Let’s assume that the candidate word is made up of three tokens T0, T1, and T2.

1. We first run the model with the unique tokenized sentence prefix. For the last token, we check the probability of predicting token T0. We add this to the “probs” list.
2. Next, we run a prediction on the prefix+T0 and check the probability of token T1. We add this probability to the “probs” list.
3. Next, we run a prediction on the prefix+T0+T1 and check the probability of token T2. We add this probability to the “probs” list.

The “probs” list accommodates the person probabilities of generating the tokens T0, T1, and T2 in sequence. Since these tokens correspond to the tokenization of the candidate word, we will multiply these probabilities to get the combined probability of the candidate being a completion of the sentence prefix.

The code for computing the completion probabilities is shown below.

 def get_completion_probability(self, input, completion, tok):
self.model.eval()
ids = tok.encode(input).ids
ids = torch.tensor(ids, device=self.device).unsqueeze(0)
completion_ids = torch.tensor(tok.encode(completion).ids, device=self.device).unsqueeze(0)
probs = []
for i in range(completion_ids.size(1)):
y = self.model(ids)
y = y[0,:,-1].softmax(dim=0)
# prob is the probability of this completion.
prob = y[completion_ids[0,i]]
probs.append(prob)
ids = torch.cat([ids, completion_ids[:,i:i+1]], dim=1)
#
return torch.tensor(probs)
#

We are able to see some more examples below.

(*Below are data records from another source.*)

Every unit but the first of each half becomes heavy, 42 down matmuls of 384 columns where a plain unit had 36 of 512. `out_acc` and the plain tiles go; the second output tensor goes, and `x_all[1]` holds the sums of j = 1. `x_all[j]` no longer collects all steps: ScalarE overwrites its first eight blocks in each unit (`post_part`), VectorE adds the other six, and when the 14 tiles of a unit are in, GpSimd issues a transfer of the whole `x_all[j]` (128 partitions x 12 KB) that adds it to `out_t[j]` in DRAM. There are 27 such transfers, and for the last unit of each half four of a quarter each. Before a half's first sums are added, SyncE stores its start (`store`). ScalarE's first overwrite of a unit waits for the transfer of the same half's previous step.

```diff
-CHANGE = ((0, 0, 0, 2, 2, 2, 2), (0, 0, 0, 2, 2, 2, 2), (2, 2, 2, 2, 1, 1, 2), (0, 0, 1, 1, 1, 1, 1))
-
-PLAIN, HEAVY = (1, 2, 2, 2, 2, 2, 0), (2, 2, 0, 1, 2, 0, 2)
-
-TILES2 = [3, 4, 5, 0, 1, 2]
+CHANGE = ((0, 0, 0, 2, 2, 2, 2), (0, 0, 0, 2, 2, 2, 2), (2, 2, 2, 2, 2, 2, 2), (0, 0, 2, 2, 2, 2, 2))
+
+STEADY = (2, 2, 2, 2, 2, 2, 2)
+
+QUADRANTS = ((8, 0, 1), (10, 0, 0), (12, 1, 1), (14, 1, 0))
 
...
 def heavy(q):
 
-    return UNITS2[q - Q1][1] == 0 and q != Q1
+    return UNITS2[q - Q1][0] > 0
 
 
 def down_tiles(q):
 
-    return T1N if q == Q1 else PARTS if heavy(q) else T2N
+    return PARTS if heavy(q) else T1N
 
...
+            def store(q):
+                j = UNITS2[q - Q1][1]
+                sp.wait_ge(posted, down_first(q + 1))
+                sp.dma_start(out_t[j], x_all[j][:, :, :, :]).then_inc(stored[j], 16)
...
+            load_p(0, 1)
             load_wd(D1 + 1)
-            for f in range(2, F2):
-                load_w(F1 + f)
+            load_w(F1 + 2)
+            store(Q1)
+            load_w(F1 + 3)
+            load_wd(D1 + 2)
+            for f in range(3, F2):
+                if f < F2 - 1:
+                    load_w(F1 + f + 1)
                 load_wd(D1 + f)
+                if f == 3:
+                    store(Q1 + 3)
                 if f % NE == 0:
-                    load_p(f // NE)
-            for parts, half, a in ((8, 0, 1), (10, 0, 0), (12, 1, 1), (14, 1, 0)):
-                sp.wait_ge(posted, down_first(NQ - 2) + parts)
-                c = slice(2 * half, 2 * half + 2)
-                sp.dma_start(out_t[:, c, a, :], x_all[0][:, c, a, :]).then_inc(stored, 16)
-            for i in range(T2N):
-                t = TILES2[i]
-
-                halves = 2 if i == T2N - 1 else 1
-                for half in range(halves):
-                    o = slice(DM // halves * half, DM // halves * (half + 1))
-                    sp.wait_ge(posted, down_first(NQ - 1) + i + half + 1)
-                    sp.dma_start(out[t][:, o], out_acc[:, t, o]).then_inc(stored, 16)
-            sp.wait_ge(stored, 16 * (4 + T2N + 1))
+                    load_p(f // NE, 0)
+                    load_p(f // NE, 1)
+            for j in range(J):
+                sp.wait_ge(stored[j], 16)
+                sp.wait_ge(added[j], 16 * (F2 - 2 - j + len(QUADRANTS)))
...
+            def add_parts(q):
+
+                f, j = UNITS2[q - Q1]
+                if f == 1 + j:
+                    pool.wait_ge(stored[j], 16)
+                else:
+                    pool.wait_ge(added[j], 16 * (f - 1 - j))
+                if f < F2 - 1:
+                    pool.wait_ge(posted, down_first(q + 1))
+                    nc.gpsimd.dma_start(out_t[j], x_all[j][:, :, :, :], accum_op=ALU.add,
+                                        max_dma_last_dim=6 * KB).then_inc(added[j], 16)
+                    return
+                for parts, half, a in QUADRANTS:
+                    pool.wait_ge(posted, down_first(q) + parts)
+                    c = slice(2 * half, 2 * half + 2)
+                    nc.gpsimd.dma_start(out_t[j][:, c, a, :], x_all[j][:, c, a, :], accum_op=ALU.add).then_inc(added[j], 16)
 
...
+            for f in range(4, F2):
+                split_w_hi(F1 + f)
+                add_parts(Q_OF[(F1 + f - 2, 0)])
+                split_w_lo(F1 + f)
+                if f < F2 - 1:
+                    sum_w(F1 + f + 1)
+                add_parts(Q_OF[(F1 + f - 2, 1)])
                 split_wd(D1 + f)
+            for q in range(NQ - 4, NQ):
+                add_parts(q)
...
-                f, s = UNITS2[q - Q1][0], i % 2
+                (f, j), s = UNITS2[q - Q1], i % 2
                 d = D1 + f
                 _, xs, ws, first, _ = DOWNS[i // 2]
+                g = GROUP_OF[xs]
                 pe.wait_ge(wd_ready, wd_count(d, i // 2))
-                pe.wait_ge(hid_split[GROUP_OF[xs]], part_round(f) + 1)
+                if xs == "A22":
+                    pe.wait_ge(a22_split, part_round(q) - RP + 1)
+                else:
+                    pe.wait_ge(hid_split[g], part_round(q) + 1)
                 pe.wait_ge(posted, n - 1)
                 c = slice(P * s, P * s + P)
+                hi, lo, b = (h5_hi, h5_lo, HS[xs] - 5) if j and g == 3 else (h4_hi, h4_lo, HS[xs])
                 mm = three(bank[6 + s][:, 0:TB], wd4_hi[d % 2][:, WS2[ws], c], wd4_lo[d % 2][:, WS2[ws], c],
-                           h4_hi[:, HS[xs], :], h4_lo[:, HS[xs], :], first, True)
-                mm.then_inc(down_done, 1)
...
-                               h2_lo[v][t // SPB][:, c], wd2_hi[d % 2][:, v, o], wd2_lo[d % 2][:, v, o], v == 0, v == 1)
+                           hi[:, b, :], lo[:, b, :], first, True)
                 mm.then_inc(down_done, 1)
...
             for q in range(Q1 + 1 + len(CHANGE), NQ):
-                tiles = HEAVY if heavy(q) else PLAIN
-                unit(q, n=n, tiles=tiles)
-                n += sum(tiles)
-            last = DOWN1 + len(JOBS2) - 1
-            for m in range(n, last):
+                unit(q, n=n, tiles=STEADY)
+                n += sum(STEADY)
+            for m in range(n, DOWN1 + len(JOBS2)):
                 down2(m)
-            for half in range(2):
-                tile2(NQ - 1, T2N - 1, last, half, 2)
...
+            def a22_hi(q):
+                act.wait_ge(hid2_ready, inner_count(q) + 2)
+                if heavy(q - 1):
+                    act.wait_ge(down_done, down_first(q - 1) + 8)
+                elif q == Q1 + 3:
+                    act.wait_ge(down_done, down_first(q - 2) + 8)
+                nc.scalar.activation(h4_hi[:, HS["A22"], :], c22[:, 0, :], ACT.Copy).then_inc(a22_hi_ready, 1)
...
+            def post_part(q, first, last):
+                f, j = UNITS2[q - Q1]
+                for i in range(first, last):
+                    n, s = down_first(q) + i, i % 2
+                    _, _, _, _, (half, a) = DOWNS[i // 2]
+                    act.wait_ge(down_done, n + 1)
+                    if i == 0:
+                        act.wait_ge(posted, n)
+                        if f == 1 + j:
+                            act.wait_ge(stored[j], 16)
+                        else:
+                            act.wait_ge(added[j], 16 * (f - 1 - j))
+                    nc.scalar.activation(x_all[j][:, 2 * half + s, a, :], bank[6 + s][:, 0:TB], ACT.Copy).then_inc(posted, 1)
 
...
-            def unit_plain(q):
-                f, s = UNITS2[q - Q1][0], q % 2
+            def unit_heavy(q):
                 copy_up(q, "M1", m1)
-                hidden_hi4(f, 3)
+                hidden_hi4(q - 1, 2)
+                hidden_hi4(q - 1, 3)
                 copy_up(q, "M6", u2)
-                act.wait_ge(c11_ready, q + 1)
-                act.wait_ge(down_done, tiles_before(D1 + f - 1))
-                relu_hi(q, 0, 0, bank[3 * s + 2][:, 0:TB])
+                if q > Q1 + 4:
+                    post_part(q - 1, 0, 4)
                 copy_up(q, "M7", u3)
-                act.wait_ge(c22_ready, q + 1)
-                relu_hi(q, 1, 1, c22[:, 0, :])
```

[That ice-cream looks] [really] = 0.00709
[That ice-cream looks] [delicious] = 0.00264
[That ice-cream looks] [absolutely] = 0.00122
[That ice-cream looks] [real] = 0.00031
[That ice-cream looks] [fish] = 0.00004
[That ice-cream looks] [paper] = 0.00001
[That ice-cream looks] [atrocious] = 0.00000
[Since we're heading] [toward] = 0.01052
[Since we're heading] [away] = 0.00344
[Since we're heading] [against] = 0.00035
[Since we're heading] [both] = 0.00009
[Since we're heading] [death] = 0.00000
[Since we're heading] [bubble] = 0.00000
[Since we're heading] [birth] = 0.00000
[Did I make] [a] = 0.22704
[Did I make] [the] = 0.06622
[Did I make] [good] = 0.00190
[Did I make] [food] = 0.00020
[Did I make] [color] = 0.00007
[Did I make] [house] = 0.00006
[Did I make] [colour] = 0.00002
[Did I make] [pencil] = 0.00001
[Did I make] [flower] = 0.00000
[We want a candidate] [with] = 0.03209
[We want a candidate] [that] = 0.02145
[We want a candidate] [experience] = 0.00097
[We want a candidate] [which] = 0.00094
[We want a candidate] [more] = 0.00010
[We want a candidate] [less] = 0.00007
[We want a candidate] [school] = 0.00003
[This is the definitive guide to the] [the] = 0.00089
[This is the definitive guide to the] [complete] = 0.00047
[This is the definitive guide to the] [sentence] = 0.00006
[This is the definitive guide to the] [rapper] = 0.00001
[This is the definitive guide to the] [illustrated] = 0.00001
[This is the definitive guide to the] [extravagant] = 0.00000
[This is the definitive guide to the] [wrapper] = 0.00000
[This is the definitive guide to the] [miniscule] = 0.00000
[Please can you] [check] = 0.00502
[Please can you] [confirm] = 0.00488
[Please can you] [cease] = 0.00002
[Please can you] [cradle] = 0.00000
[Please can you] [laptop] = 0.00000
[Please can you] [envelope] = 0.00000
[Please can you] [options] = 0.00000
[Please can you] [cordon] = 0.00000
[Please can you] [corolla] = 0.00000
[I think] [I've] = 0.00087
[I think] [over] = 0.00051
[I think] [ice] = 0.00001
[I think] [Oct] = 0.00000
[Please] [can] = 0.00428
[Please] [cab] = 0.00000
[I've scheduled this] [meeting] = 0.00077
[I've scheduled this] [messing] = 0.00000

These examples show the probability of the word completing the sentence before it. The candidates are sorted in decreasing order of probability.

Since Transformers are slowly replacing LSTM and RNN models for sequence-based tasks, let’s take a have a look at what a Transformer model for a similar objective would appear to be.